**TASK GOAL:**
Give back a single number: the count of lines in the data that contain the string "strips".

BEGIN GIVEN RECORDS

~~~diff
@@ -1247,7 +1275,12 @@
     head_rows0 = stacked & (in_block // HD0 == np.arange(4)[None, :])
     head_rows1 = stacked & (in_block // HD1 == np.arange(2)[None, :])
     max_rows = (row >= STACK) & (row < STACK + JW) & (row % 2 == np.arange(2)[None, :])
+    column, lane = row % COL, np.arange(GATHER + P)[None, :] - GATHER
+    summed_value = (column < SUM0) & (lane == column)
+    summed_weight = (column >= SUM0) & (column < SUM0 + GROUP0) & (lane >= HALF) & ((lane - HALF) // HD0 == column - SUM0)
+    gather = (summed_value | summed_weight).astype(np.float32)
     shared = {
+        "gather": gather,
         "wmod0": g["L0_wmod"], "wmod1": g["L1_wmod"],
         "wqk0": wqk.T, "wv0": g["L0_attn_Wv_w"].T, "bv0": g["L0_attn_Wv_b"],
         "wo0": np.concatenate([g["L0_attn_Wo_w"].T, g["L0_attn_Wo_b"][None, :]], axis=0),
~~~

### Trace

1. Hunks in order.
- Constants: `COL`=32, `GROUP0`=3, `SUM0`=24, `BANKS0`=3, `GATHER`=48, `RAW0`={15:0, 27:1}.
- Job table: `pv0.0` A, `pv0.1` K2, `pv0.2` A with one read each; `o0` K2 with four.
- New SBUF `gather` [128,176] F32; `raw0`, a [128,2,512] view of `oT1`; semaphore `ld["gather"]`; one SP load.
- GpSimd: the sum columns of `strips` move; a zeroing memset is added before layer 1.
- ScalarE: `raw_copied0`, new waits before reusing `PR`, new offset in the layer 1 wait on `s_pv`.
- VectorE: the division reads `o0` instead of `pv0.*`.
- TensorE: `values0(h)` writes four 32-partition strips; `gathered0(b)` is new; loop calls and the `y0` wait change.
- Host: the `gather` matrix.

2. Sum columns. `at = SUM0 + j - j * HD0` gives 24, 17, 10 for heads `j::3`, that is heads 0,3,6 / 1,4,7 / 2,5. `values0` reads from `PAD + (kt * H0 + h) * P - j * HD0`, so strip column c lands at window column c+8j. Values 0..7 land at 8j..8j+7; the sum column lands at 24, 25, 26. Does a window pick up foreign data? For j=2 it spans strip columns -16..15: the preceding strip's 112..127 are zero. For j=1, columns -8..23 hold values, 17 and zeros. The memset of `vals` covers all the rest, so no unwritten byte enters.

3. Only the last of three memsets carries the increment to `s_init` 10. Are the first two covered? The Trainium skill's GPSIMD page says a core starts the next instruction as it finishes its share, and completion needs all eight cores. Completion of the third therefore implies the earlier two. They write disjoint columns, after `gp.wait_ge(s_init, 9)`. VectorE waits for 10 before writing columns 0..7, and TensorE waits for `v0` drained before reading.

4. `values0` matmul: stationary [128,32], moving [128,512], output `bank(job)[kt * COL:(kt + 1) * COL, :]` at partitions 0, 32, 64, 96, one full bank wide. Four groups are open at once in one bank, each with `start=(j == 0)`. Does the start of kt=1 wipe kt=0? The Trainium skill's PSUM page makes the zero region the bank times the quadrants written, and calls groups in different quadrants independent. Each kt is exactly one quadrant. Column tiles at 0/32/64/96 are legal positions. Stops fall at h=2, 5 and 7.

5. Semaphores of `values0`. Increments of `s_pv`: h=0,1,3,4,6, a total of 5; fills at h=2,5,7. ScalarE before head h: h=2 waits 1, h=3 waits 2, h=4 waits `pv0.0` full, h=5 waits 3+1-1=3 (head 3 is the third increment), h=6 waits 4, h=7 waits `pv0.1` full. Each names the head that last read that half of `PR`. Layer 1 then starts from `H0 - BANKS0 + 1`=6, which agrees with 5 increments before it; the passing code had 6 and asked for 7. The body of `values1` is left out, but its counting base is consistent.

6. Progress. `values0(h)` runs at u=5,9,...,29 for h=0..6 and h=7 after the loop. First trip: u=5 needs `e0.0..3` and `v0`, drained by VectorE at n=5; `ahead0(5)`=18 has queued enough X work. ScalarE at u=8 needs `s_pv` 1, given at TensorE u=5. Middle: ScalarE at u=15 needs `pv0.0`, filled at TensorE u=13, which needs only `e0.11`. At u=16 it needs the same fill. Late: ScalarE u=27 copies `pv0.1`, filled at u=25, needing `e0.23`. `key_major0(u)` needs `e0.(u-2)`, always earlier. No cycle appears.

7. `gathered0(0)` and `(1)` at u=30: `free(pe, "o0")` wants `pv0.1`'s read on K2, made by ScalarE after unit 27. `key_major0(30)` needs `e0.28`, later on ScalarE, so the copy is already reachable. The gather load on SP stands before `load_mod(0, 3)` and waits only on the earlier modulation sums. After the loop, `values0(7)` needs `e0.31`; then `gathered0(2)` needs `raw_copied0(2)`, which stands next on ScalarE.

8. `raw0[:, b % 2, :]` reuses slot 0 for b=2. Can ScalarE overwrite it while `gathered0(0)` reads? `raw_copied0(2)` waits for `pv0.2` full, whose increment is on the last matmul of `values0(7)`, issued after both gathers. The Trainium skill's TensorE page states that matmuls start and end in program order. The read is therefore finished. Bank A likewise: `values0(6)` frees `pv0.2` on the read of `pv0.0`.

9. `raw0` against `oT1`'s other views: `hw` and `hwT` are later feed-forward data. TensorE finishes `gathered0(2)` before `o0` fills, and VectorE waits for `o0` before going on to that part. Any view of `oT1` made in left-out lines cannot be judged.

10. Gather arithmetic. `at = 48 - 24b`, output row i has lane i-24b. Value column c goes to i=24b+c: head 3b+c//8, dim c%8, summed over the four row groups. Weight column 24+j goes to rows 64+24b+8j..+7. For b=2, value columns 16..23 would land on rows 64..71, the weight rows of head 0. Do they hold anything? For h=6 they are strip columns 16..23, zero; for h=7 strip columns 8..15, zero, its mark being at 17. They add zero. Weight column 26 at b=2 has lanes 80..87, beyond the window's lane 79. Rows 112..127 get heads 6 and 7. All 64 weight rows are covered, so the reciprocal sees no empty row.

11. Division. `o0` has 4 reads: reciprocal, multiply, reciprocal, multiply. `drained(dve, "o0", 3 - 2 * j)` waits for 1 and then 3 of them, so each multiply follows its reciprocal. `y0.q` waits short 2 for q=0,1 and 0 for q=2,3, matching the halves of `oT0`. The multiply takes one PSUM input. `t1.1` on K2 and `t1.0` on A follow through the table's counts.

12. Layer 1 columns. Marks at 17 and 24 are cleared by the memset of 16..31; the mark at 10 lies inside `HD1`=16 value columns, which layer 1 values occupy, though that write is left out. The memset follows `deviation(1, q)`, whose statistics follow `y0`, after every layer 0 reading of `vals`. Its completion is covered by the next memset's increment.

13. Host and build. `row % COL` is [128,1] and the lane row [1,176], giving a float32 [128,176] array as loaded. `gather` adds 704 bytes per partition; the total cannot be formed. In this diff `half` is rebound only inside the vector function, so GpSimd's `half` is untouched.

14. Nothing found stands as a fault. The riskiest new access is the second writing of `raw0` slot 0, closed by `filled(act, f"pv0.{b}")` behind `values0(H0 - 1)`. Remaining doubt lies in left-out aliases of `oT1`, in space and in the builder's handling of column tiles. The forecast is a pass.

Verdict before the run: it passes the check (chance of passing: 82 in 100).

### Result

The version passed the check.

END GIVEN RECORDS

**WRITTEN SOLUTION:**
2